**What you should do:** Copy, from the entries below, each line where the word "namedtuple" can be found.

[Data entries]
-=-=-=-=-

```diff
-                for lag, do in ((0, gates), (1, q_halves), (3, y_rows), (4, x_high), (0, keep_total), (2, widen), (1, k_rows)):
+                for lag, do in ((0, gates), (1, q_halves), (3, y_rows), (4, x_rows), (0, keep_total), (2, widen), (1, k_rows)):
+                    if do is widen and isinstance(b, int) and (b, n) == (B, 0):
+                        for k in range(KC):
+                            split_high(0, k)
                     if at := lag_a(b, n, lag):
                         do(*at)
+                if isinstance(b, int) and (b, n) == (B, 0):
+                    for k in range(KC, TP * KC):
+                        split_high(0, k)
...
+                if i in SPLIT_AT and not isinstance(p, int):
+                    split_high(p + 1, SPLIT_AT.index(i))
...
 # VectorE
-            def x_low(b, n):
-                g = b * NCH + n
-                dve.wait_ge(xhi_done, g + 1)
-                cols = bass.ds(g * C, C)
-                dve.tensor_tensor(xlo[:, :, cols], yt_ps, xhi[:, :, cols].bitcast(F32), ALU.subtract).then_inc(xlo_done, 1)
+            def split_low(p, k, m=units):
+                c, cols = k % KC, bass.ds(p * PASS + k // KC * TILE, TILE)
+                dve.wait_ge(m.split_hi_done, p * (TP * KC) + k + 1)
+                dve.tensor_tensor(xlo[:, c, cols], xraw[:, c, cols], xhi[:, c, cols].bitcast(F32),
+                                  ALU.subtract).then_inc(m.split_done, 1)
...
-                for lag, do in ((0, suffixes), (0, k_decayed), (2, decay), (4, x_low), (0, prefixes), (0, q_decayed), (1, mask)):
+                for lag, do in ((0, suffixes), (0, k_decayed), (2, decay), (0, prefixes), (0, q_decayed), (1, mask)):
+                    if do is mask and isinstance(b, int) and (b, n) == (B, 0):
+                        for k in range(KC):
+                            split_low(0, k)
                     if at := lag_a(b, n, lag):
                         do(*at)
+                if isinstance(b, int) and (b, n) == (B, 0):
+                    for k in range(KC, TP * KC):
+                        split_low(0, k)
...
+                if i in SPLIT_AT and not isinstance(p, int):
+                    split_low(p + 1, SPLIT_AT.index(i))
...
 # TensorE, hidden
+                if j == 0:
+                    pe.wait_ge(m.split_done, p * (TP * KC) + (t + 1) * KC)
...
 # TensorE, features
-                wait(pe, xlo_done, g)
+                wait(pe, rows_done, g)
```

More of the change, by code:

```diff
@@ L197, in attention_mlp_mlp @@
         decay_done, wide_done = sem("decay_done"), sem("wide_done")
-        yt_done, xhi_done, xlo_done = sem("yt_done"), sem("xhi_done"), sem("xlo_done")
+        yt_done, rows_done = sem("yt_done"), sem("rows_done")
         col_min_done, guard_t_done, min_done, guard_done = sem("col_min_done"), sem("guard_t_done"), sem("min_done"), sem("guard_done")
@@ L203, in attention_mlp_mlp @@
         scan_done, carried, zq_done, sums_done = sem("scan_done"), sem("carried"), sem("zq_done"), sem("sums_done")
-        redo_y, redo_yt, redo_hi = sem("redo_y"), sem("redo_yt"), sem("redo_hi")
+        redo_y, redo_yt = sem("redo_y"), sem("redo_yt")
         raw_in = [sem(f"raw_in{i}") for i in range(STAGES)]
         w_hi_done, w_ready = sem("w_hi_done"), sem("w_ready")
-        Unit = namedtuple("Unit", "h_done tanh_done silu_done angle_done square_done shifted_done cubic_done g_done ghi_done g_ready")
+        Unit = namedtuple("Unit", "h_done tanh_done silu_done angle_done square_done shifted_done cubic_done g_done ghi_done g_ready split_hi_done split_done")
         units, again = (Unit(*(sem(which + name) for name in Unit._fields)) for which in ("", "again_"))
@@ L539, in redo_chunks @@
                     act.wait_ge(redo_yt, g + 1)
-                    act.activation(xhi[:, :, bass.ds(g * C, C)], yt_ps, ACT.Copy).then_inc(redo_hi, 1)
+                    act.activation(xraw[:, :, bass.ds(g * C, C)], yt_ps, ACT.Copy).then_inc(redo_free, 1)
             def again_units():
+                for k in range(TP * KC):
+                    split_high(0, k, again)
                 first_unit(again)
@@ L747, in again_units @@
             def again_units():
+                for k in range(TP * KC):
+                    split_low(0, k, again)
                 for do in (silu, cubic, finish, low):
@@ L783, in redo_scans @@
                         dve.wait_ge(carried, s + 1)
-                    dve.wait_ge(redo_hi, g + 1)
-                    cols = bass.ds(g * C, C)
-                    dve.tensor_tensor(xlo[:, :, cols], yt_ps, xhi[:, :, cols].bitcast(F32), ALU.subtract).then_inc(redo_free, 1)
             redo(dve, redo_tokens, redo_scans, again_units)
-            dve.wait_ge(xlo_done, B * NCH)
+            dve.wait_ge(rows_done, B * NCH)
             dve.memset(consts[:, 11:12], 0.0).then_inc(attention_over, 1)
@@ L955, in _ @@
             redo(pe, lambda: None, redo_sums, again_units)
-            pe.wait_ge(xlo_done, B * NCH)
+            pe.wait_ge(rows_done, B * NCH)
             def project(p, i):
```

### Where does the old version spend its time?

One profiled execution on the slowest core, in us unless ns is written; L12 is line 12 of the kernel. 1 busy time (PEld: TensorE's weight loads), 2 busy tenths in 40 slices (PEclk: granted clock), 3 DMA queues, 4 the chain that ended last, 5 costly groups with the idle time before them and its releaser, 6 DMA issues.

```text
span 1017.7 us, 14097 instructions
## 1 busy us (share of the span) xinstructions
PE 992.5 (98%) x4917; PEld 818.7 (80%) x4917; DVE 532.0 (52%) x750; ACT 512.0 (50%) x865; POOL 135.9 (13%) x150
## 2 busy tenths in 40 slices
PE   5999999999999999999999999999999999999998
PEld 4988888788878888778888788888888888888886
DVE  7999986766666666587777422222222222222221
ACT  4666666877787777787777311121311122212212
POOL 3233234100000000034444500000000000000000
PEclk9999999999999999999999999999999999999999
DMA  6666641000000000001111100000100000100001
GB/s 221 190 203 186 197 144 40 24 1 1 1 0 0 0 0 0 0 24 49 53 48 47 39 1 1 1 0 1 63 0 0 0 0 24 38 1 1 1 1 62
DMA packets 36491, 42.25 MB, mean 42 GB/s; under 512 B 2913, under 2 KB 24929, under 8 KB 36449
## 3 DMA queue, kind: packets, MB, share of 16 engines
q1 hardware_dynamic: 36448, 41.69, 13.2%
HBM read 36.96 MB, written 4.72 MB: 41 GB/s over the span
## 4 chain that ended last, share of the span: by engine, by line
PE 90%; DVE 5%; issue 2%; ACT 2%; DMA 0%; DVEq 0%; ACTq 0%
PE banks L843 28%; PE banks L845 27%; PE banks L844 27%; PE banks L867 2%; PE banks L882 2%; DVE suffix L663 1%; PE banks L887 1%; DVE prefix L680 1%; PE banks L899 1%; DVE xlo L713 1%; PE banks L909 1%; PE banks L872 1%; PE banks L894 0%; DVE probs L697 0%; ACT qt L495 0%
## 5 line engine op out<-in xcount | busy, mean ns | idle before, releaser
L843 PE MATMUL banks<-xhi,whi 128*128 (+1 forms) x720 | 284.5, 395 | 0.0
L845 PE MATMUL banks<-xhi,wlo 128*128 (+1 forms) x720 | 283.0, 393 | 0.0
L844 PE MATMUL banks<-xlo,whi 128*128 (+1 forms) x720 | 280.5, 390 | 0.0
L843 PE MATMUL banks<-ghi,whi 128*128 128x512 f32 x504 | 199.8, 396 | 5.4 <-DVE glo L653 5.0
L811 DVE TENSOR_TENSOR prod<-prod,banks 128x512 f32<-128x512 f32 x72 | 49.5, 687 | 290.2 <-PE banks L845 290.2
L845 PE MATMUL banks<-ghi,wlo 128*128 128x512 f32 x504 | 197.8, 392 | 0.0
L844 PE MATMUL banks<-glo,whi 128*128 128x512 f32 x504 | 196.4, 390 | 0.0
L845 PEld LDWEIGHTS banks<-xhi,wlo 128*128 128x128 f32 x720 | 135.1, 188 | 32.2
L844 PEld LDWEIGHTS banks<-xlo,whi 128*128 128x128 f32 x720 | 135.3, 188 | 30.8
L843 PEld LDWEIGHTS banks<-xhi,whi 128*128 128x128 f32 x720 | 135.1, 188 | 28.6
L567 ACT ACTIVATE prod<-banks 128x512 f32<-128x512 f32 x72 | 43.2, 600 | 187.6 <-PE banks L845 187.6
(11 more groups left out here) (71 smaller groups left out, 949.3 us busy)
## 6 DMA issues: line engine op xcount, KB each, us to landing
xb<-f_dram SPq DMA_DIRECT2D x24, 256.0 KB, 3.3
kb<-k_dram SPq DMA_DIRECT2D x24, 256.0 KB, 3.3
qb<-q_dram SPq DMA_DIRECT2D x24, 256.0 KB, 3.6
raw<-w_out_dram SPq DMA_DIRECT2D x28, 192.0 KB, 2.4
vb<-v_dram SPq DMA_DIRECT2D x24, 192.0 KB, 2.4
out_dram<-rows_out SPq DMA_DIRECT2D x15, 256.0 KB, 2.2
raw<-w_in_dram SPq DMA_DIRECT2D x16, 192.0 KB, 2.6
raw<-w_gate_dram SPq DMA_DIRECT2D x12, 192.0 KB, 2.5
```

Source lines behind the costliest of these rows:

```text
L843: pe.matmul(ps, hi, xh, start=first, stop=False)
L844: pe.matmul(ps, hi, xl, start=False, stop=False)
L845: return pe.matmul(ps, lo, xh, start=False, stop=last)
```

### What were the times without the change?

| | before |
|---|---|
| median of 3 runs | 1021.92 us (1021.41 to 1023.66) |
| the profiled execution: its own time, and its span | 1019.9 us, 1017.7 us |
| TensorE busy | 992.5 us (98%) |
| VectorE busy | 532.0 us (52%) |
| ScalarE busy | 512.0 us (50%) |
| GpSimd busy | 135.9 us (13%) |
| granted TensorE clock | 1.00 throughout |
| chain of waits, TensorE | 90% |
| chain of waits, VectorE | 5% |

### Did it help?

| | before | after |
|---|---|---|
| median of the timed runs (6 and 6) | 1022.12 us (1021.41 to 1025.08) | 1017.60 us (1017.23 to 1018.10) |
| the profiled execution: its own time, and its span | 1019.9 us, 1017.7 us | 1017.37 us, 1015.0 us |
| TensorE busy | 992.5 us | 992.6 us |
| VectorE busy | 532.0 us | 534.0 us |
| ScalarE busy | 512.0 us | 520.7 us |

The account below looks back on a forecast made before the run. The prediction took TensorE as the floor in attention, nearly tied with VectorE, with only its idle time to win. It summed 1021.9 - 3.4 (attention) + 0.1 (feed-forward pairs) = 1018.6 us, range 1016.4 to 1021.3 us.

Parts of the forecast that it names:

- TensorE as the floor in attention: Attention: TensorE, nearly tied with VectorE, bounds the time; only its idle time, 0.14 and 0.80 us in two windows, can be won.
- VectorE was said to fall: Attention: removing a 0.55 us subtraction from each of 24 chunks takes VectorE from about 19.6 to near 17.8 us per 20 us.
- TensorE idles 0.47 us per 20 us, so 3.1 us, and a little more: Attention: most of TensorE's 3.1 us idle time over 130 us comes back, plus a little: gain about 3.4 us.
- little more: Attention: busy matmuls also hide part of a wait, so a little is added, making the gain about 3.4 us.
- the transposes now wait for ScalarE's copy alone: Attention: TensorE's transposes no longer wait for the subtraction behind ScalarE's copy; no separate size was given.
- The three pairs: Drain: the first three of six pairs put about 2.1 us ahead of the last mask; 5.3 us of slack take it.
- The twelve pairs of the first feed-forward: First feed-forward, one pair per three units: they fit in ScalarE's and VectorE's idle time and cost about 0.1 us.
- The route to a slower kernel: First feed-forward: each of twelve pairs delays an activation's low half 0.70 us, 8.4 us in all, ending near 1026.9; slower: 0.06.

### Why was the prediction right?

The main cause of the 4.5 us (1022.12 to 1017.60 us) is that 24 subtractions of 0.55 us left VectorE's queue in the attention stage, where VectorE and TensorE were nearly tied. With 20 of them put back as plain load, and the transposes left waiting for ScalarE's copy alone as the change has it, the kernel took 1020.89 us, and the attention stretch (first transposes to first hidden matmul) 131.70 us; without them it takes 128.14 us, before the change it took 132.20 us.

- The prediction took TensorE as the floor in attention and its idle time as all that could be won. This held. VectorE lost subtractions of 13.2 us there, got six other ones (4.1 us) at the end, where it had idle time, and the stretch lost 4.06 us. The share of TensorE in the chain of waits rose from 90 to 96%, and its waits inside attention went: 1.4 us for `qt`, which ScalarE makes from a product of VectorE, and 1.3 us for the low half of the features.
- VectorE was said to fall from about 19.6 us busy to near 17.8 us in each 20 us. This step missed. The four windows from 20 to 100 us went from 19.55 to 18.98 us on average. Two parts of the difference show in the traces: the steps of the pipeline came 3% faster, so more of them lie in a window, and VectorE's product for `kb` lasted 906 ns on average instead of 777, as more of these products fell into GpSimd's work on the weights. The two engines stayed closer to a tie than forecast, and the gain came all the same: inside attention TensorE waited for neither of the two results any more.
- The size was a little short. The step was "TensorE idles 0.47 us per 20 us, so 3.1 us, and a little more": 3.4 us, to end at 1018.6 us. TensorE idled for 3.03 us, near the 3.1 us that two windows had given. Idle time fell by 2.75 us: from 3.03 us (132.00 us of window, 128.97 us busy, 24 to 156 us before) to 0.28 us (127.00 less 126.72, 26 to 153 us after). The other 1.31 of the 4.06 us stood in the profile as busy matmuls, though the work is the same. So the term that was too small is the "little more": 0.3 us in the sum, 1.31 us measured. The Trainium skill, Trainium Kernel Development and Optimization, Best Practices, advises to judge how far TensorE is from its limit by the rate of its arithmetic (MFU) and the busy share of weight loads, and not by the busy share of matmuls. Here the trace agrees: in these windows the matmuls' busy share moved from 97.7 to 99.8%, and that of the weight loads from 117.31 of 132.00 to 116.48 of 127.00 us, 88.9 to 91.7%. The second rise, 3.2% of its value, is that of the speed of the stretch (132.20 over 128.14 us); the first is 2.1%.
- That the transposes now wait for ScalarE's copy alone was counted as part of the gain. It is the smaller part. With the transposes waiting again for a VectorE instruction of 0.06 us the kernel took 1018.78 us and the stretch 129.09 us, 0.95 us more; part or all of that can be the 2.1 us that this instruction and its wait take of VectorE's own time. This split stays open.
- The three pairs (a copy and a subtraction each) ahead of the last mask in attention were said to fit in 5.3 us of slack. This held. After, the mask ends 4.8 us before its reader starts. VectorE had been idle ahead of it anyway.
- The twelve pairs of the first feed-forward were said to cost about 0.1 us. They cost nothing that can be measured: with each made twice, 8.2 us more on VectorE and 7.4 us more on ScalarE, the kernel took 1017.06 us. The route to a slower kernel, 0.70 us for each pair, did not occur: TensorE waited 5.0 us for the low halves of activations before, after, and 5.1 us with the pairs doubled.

-=-=-=-=-

**Response area:**
-        Unit = namedtuple("Unit", "h_done tanh_done silu_done angle_done square_done shifted_done cubic_done g_done ghi_done g_ready")
+        Unit = namedtuple("Unit", "h_done tanh_done silu_done angle_done square_done shifted_done cubic_done g_done ghi_done g_ready split_hi_done split_done")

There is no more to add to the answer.